Ora Messeri è il presidente di Nuovo Pignone, e mostra il grafico che racconta senza equivoci quel che è accaduto in questi vent’anni, da quando cioè «gli amerihani» di General Eletrics hanno comprato l’azienda: volume d’affari cresciuto di 7 volte, numero dei dipendenti in costante aumento, fatturato della «GE Oil and Gas» (l’azienda capofila nata proprio dopo l’acquisizione del Pignone) passato da un miliardo di dollari a venti miliardi. E il presidente Messeri, come tutti, ha cancellato le perplessità iniziali: «E’ stato un matrimonio riuscitissimo».
L’ASTA
Matteo Renzi, quando Amato decise di mettere all’asta una delle più efficienti aziende pubbliche italiane, portava ancora i calzoni corti. Però ora ha messo «la fabbrica di Firenze» nel suo pantheon, ne parla appena può e meglio che può: «La madre di tutte le privatizzazioni» dice. Pure nel discorso al Senato, prima della fiducia, ha aperto un capitoletto sul Nuovo Pignone indicandolo come un modello da seguire, un esperimento da ripetere. E per una volta sono tutti d’accordo con lui, azienda, lavoratori, sindacati. Un piccolo miracolo italo-americano. In giro per le città del mondo ci sono ancora i tombini o i lampioni in ghisa marchiati «Fonderia del Pignone. Firenze». Ma quella è una storia vecchia di centocinquant’anni. Dopo la guerra la società, in quota alla Snia, s’era già dedicata alla meccanica di precisione, ma sembrava sul punto di collassare. Una tragedia visto che il Nuovo Pignone stava a Firenze come la Fiat stava a Torino: imprescindibile. Il sindaco La Pira nel 1954 convinse Enrico Mattei a intervenire, Eni acquistò la società che entrò così nel carrozzone del pubblico.

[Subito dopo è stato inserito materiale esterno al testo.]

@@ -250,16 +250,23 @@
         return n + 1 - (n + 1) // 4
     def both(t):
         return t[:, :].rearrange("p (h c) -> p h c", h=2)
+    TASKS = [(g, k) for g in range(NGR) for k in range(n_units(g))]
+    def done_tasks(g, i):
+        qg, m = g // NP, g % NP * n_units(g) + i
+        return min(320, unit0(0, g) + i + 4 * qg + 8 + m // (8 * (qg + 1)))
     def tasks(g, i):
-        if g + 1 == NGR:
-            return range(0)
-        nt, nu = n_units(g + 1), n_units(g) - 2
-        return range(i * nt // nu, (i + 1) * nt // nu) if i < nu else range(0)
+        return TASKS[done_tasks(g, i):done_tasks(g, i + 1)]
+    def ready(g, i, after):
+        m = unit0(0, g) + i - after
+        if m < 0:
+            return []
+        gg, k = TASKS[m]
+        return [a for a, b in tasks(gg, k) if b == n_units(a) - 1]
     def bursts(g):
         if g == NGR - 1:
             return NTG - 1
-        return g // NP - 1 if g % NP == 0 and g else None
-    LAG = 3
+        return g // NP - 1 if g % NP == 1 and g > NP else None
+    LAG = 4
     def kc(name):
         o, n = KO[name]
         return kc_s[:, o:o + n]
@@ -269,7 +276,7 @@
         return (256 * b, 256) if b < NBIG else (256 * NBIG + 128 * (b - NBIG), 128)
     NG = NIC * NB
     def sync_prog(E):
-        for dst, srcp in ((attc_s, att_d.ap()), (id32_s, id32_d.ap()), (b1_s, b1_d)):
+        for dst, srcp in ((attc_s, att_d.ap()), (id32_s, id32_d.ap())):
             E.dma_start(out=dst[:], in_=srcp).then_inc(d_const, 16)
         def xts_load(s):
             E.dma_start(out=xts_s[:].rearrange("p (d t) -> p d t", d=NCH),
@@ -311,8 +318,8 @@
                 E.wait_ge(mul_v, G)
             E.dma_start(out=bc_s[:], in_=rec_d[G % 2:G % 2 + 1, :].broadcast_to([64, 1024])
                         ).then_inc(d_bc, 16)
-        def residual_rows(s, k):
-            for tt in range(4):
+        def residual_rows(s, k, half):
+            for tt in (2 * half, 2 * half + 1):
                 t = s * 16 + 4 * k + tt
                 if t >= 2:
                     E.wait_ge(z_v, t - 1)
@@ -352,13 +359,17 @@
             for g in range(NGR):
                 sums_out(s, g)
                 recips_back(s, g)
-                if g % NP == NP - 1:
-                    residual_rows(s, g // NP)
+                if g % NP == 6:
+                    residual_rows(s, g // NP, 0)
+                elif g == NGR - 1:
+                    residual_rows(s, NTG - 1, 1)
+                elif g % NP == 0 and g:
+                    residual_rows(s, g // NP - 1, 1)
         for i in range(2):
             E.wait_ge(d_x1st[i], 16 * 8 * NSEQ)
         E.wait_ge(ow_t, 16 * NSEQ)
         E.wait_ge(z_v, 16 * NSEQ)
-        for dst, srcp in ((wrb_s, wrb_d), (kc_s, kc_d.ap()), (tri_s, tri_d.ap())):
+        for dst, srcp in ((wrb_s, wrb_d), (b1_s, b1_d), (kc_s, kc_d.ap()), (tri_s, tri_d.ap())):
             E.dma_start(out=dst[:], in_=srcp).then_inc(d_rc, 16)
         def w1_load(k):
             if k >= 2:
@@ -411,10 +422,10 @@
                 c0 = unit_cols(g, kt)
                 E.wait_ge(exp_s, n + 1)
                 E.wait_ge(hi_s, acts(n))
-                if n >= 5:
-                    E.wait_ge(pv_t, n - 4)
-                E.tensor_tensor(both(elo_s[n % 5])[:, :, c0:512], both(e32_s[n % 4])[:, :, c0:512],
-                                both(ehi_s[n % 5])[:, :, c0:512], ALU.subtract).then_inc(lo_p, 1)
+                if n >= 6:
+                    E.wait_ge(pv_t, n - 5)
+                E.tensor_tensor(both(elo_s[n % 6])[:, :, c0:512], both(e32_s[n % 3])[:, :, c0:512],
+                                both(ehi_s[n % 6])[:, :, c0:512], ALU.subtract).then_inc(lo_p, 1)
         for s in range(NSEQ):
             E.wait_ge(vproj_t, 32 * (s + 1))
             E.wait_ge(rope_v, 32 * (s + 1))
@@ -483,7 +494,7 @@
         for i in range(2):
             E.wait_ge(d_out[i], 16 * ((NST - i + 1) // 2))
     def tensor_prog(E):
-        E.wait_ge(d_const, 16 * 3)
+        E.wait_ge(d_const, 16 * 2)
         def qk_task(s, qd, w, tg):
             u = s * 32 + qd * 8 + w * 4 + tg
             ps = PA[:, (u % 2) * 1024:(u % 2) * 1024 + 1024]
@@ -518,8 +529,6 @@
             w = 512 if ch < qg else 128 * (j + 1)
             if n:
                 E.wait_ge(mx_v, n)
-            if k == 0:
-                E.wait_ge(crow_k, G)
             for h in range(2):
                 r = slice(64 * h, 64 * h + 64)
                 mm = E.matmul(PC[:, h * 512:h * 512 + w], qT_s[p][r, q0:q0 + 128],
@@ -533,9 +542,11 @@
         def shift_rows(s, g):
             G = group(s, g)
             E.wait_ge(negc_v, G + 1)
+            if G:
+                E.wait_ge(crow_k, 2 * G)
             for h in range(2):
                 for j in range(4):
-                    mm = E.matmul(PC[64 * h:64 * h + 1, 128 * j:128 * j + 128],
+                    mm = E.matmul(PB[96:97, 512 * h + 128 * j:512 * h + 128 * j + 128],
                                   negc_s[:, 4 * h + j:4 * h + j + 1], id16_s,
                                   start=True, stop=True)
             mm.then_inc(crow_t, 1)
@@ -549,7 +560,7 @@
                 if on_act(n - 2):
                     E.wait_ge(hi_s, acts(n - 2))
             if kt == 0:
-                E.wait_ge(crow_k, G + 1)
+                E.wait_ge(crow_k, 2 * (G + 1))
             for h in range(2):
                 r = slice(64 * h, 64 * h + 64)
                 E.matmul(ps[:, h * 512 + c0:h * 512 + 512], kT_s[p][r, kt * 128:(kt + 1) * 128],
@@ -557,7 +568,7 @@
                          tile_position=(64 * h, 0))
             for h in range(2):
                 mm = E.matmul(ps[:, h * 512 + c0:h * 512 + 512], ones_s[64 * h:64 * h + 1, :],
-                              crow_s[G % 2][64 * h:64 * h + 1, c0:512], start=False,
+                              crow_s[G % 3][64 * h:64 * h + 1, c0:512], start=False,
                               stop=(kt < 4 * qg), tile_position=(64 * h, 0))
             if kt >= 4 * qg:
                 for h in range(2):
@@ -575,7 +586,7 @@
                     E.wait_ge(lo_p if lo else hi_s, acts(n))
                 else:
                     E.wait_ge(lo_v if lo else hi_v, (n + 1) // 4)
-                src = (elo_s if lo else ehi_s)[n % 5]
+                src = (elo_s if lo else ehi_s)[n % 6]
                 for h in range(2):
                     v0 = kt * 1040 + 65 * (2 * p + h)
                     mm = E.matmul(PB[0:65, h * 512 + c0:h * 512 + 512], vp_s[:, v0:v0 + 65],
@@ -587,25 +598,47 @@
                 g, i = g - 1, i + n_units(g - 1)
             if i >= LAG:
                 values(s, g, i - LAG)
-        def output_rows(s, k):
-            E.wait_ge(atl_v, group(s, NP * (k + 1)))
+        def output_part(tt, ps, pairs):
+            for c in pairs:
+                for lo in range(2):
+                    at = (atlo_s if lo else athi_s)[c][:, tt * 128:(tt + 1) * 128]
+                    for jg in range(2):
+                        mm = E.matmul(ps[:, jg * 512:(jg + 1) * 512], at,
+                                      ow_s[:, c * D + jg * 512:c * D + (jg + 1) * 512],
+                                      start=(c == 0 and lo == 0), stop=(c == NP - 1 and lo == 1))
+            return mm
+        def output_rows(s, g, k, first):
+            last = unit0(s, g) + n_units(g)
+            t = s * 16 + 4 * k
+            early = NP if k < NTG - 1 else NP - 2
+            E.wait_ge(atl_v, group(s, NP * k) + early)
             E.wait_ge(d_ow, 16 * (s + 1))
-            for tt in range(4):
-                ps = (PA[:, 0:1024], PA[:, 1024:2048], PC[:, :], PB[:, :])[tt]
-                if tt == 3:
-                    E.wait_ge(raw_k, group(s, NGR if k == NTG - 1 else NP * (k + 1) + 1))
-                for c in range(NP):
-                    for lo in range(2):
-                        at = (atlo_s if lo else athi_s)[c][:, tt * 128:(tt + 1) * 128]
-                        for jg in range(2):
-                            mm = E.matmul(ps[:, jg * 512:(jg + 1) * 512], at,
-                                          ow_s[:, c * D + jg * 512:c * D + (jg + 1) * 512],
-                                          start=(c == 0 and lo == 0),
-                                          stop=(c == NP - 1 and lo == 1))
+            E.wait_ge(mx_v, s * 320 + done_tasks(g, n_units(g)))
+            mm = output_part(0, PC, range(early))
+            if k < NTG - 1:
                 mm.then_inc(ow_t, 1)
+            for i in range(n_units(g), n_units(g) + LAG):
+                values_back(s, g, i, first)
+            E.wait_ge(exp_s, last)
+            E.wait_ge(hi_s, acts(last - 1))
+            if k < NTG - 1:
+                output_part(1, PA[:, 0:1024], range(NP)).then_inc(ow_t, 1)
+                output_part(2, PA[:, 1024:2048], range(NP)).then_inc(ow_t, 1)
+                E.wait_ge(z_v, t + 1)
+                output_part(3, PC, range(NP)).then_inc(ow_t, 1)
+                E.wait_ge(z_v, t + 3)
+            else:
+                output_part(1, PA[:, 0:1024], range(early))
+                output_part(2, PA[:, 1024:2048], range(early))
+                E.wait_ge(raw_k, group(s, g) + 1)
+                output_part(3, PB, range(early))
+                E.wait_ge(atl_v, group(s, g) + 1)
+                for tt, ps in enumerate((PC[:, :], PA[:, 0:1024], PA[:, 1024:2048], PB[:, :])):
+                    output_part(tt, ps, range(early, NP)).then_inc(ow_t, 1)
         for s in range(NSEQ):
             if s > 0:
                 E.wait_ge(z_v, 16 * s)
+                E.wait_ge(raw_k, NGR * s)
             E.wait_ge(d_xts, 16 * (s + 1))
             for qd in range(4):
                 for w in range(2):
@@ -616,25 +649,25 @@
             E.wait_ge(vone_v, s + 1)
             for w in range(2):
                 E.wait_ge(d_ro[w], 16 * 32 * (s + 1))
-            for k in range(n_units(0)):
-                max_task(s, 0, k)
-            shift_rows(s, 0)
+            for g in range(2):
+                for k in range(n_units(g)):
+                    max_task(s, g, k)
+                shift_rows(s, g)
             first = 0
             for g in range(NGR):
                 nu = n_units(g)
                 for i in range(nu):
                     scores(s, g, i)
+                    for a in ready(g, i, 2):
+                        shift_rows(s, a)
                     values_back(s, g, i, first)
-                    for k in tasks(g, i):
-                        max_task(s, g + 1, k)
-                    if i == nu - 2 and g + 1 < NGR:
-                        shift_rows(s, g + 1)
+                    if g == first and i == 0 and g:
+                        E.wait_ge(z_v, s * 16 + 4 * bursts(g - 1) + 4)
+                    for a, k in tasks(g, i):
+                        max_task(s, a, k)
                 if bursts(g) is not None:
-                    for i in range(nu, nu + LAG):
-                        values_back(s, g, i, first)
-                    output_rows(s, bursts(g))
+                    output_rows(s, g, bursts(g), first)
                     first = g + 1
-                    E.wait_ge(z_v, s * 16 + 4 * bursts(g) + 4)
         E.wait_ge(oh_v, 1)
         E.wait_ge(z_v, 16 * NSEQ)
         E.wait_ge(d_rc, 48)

Da allora nello stabilimento di Rifredi si fanno turbocompressori per l’estrazione di gas e petrolio. Macchinari di grande precisione. Su 4400 dipendenti appena 500 sono operai (tutti diplomati). Gli altri sono impiegati, ricercatori, ingegneri: «Il 52 per cento ha una laurea» s’inorgoglisce Messeri, ingegnere pure lui. Ha ragione poiché il segreto di Nuovo Pignone sta nell’altissimo livello tecnologico: «Quando ci fu l’acquisizione noi mettemmo a disposizione l’eccellenza dei nostri prodotti, General Electric capacità di programmazione e sviluppo».
Daniele Calosi era un delegato della Cgil alle prime armi quando i dipendenti arrivarono coi muletti in piazza della Signoria. Ora è segretario della Fiom fiorentina e gli piace rivendicare per il sindacato una parte di merito: «Amato pur di fare cassa era disposto a svendere un’azienda che funzionava, per questo ci opponemmo». Però, quando capirono che la cessione era inevitabile, provarono a pilotarla: «Non volevamo finire nelle mani dei nostri concorrenti diretti della Dresser, alla lunga ci avrebbero fagocitato».
Così, attraverso un europarlamentare dei Verdi, fecero intervenire l’antitrust europea che giudicò improponibile l’incorporazione di Nuovo Pignone in Dresser. Claudio Giardi, 60 anni, delegato Fiom dello stabilimento di Rifredi rammenta che «quando vennero in visita i dirgenti di General Electric consegnammo una lettera per dire che volevamo che fossero loro i nostri acquirenti». Il presidente Messeri ricorda che «quando capimmo che saremmo finiti con GE, per i quali già lavoravamo in licenza, le nostre perplessità sulla privatizzazione svanirono». Tutto questo per dire che se quella del Nuovo Pignone è la «madre di tutte le privatizzazioni» come sostiene Renzi, è anche vero che c’è modo e modo di privatizzare. Ci vuole l’acquirente giusto, ci vuole il piano di sviluppo giusto, ci vuole «la qualità italiana», ci vogliono anche rapporti sindacali buoni: «Noi della Fiom» dice ancora Calosi «abbiamo 1200 iscritti in azienda. Abbiamo dimostrato di non essere ideologici, di lavorare per il futuro della società».